Emilia Chambers, head of strategy, The Pistol, said the latest SMI data s nodding to two key trends that are driving this year; the re-emergence of brand importance and value of understanding the consumer journey.

"The fall in ad demand is not surprising; many brands are still cautiously spending while we all wait with bated breath to see how the economy is going to fare over the coming months, especially brands that have products or services considered discretionary which have taken the biggest hit as consumers cut back on spending," she said. "Add an early Easter into the mix and I don’t think the drop is cause for alarm.

"But what is interesting is that of all channels, especially outdoor and cinema, are sitting pretty with YoY growth. While digital is still very much holding its position as a growth channel, the prominence of more traditional, upper funnel channels in outdoor and cinema, shows a shift I have been talking to clients about since we emerged from the pandemic: the importance of brand.

"These two channels, especially cinema, are storytelling channels. They’re large format, attention grabbing and have the ability to tell a deeper story than what some other channels can.

Brands are investing in these channels not only for brand building but to ensure that they’re showing up throughout the consumer journey.

"Outdoor and digital are the two channels that can be highly impactful for brands that understand their consumers’ journey and touchpoints. Both have the ability to target consumers in different environments, both on the go and in a static setting. We’re talking commuting, shopping, exercising; moments that aren’t lean-back but can be highly impactful if you’re reaching the right consumers with a message that resonates with them in the moment.

"I’m still a big believer that the winners of 2024 will be the ones who are consumer centric and invest in their brand. The lower spending is a sign of the times we’re in, but the trend in brand building and consumer led activations is not something that should be overlooked."

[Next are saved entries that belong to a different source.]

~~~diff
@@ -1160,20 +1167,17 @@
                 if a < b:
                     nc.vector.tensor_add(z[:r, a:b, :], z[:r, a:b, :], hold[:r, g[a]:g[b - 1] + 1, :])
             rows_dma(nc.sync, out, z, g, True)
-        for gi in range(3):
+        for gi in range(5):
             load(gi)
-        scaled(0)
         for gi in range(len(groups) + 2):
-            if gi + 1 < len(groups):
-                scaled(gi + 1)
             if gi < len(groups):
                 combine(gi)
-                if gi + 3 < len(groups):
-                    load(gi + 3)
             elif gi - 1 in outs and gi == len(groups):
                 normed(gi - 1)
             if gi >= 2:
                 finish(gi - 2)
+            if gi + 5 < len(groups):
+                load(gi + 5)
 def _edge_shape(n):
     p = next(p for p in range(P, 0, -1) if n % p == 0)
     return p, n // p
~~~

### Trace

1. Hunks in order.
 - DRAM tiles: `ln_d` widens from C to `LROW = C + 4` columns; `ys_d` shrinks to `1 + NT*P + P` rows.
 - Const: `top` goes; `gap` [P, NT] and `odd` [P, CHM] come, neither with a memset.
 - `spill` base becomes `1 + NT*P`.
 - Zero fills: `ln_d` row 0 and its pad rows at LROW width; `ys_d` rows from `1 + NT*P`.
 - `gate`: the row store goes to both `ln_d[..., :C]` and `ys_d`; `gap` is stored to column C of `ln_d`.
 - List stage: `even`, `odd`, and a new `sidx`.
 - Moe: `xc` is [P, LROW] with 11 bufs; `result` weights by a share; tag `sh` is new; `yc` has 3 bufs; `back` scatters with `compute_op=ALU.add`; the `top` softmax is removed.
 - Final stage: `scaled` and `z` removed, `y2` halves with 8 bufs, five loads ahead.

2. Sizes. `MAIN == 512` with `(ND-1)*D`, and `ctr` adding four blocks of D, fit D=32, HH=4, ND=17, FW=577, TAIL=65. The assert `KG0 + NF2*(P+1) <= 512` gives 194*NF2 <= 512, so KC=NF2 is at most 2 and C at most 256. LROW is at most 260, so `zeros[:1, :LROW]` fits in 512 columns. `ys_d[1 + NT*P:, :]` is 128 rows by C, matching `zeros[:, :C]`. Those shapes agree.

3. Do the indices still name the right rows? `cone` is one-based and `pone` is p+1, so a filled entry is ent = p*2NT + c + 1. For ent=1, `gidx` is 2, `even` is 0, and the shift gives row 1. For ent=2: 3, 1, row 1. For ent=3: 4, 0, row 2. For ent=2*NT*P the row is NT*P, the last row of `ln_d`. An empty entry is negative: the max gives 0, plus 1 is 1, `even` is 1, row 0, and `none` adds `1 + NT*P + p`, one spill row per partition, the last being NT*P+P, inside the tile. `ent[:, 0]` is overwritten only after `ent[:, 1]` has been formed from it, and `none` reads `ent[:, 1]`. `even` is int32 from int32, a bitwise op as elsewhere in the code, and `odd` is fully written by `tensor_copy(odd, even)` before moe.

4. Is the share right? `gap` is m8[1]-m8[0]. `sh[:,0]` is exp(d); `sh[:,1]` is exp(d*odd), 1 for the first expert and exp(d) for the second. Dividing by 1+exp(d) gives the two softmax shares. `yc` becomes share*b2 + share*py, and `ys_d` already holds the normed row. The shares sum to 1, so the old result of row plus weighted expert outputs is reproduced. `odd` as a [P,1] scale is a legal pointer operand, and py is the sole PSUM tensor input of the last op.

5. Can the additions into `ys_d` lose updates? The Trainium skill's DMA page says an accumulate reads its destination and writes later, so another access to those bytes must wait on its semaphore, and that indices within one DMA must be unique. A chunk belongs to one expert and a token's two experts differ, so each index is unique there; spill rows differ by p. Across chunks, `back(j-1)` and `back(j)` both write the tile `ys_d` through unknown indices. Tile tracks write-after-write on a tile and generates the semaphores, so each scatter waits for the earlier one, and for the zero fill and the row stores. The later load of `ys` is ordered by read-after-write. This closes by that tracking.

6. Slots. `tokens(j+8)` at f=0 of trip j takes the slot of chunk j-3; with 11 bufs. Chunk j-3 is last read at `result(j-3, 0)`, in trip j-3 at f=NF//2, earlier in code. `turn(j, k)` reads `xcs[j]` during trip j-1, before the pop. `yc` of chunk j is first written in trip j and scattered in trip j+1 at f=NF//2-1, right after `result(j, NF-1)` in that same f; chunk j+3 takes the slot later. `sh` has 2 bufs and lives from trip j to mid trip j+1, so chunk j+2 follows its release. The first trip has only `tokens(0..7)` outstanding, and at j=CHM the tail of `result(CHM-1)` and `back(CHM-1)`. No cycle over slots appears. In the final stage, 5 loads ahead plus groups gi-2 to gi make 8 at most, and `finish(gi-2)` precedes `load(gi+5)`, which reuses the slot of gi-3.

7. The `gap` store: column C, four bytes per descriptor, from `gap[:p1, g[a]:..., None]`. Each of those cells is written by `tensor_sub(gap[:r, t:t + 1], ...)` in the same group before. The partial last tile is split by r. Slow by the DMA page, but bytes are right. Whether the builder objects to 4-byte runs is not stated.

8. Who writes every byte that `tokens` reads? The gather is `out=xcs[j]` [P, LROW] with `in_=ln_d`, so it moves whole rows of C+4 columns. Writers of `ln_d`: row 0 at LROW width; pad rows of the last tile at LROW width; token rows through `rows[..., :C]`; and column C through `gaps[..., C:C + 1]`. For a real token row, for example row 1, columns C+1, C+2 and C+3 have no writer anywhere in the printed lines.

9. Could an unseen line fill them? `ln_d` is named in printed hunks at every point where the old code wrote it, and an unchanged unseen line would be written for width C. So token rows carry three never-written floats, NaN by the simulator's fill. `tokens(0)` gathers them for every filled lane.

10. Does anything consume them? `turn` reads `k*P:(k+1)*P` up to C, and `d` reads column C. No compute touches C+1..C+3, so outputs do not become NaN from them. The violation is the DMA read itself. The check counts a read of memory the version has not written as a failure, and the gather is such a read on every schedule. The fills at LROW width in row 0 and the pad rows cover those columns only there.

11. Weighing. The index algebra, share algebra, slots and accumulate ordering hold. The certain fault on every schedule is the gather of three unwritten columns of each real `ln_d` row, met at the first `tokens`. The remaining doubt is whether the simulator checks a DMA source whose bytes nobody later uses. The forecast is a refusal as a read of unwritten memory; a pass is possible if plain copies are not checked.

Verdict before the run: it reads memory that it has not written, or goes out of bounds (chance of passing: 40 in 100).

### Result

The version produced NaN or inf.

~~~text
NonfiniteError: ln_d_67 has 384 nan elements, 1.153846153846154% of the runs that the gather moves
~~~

Daniela Rocchi, head of investment, Sydney, Initiative, said the March SMI data paints a nuanced picture of the advertising sector, revealing both challenges and pockets of resilience amidst economic headwinds.

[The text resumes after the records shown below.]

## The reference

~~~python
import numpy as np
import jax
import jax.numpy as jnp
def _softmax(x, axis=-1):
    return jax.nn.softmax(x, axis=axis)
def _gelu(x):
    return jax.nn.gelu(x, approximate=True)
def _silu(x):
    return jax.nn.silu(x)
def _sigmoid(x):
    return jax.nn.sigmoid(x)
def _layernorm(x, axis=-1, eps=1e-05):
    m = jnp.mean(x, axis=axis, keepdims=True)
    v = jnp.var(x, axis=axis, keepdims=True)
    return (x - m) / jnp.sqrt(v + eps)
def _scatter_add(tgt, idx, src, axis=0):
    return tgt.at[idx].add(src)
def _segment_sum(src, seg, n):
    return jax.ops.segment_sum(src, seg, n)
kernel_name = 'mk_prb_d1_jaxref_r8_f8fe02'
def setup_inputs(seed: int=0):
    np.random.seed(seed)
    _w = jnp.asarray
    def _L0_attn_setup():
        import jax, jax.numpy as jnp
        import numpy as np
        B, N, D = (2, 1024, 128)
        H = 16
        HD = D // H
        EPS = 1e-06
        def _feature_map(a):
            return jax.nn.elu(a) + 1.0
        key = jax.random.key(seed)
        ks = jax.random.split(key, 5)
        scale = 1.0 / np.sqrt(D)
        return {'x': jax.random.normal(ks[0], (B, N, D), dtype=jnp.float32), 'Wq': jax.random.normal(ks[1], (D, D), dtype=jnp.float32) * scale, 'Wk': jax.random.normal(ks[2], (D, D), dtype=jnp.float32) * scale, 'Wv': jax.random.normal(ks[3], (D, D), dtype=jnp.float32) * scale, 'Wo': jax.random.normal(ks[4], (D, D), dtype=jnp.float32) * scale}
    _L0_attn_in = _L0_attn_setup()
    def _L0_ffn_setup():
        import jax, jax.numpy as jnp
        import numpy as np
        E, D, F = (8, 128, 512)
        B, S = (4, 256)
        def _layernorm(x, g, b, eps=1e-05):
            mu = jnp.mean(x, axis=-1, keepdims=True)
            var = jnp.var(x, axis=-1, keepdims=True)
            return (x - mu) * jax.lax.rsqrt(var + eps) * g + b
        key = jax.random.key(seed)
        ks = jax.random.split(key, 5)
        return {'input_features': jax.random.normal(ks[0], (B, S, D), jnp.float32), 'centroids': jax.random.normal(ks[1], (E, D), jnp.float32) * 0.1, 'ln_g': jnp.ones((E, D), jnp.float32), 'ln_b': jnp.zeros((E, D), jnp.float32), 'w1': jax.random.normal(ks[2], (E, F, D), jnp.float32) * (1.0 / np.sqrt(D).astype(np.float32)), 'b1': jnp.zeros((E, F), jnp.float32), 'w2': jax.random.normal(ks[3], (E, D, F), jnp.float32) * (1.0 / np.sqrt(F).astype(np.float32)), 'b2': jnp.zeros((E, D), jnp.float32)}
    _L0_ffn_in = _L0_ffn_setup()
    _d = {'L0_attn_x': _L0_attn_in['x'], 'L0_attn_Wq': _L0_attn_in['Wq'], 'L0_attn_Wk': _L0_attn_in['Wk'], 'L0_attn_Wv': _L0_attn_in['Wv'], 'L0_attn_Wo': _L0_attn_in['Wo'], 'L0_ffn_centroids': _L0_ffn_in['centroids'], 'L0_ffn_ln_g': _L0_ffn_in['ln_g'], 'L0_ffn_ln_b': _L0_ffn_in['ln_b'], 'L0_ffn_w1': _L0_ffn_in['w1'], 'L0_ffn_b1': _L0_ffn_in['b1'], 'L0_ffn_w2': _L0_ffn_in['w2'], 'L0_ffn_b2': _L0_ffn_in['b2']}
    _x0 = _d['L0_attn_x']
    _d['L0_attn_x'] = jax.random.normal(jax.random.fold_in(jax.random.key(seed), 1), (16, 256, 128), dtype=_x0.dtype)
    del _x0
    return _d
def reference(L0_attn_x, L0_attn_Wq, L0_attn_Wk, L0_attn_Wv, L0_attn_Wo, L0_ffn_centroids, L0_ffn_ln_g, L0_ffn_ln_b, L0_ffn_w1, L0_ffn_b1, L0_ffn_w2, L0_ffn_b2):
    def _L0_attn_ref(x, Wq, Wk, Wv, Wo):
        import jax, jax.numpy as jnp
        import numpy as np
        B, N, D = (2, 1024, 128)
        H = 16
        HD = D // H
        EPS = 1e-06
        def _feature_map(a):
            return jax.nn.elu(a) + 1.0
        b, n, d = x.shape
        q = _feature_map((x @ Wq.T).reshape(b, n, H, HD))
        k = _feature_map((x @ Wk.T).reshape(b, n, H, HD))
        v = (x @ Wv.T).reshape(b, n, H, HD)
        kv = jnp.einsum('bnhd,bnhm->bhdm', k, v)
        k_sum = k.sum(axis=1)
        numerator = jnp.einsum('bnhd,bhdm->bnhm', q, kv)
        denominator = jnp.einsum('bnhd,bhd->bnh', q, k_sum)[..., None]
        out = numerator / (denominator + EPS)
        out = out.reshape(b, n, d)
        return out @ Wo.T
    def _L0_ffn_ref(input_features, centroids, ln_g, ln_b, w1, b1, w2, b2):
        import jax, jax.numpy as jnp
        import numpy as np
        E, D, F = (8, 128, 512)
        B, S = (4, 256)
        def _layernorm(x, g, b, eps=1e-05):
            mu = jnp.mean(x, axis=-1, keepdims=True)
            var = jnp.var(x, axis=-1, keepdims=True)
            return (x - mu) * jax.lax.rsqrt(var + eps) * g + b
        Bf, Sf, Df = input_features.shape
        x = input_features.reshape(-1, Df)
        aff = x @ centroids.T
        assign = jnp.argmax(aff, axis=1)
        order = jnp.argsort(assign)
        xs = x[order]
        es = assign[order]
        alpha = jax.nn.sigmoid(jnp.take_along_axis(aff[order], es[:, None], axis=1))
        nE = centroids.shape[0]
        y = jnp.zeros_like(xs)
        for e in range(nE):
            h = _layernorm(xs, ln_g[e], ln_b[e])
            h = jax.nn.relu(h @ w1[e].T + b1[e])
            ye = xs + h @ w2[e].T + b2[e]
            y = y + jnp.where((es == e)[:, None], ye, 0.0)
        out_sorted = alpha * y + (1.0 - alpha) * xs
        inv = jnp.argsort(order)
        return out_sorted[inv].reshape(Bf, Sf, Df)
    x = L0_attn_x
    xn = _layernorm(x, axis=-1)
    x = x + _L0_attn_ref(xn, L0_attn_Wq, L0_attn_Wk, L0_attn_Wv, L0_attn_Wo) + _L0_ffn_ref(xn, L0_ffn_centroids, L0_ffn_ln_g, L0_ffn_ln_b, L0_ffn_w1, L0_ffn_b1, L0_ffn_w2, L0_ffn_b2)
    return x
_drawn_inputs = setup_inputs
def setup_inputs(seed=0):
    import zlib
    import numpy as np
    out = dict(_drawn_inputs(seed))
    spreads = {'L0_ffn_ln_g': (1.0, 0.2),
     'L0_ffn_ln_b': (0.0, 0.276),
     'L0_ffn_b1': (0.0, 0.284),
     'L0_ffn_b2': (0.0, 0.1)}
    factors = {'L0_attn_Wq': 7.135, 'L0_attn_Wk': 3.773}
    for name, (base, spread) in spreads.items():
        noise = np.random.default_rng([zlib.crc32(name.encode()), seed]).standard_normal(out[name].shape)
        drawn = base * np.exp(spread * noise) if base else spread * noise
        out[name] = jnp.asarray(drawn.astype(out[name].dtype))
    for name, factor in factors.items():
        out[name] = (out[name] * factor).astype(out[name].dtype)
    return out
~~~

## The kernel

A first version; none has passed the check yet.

A notable 6.6% decline in overall ad spend reflects the broader sluggishness in GDP growth and subdued household consumption, Rocchi said.

"However, amidst this sobering backdrop outdoor media reports a record Q1 in ad spend," she said.

"The cinema and outdoor channels stand out as beacons of strength, boasting a remarkable 46% year-on-year increase and 0.5% respective. This surge underscores the enduring appeal and effectiveness of these mediums, even in these uncertain times.

"Yet, caution looms among marketers as they navigate uncertain terrain. The modest lift of over $5 million across government and auto categories in March, alongside growth seen in only 35% of categories, such measured responses reflect the industry's awareness of economic headwinds and its approach to expenditure."

Nick Murdoch, managing partner, Yango, said it's hard to put a positive spin on the numbers if your business revolves around advertising spend.
 
"After a full quarter of negative growth, it's  pretty clear that declining ad spend in Australia is a trend," he said.
 
"The combination of macro-economic policies and inflation are slowly grinding the economy down, consumption is falling and so are profits.
 
"A clever man once told me advertising spend mirrors the state of the economy and until we see growth in consumer spending and company profits, ad spend is likely to remain flat; modest growth would be a good result in the short term."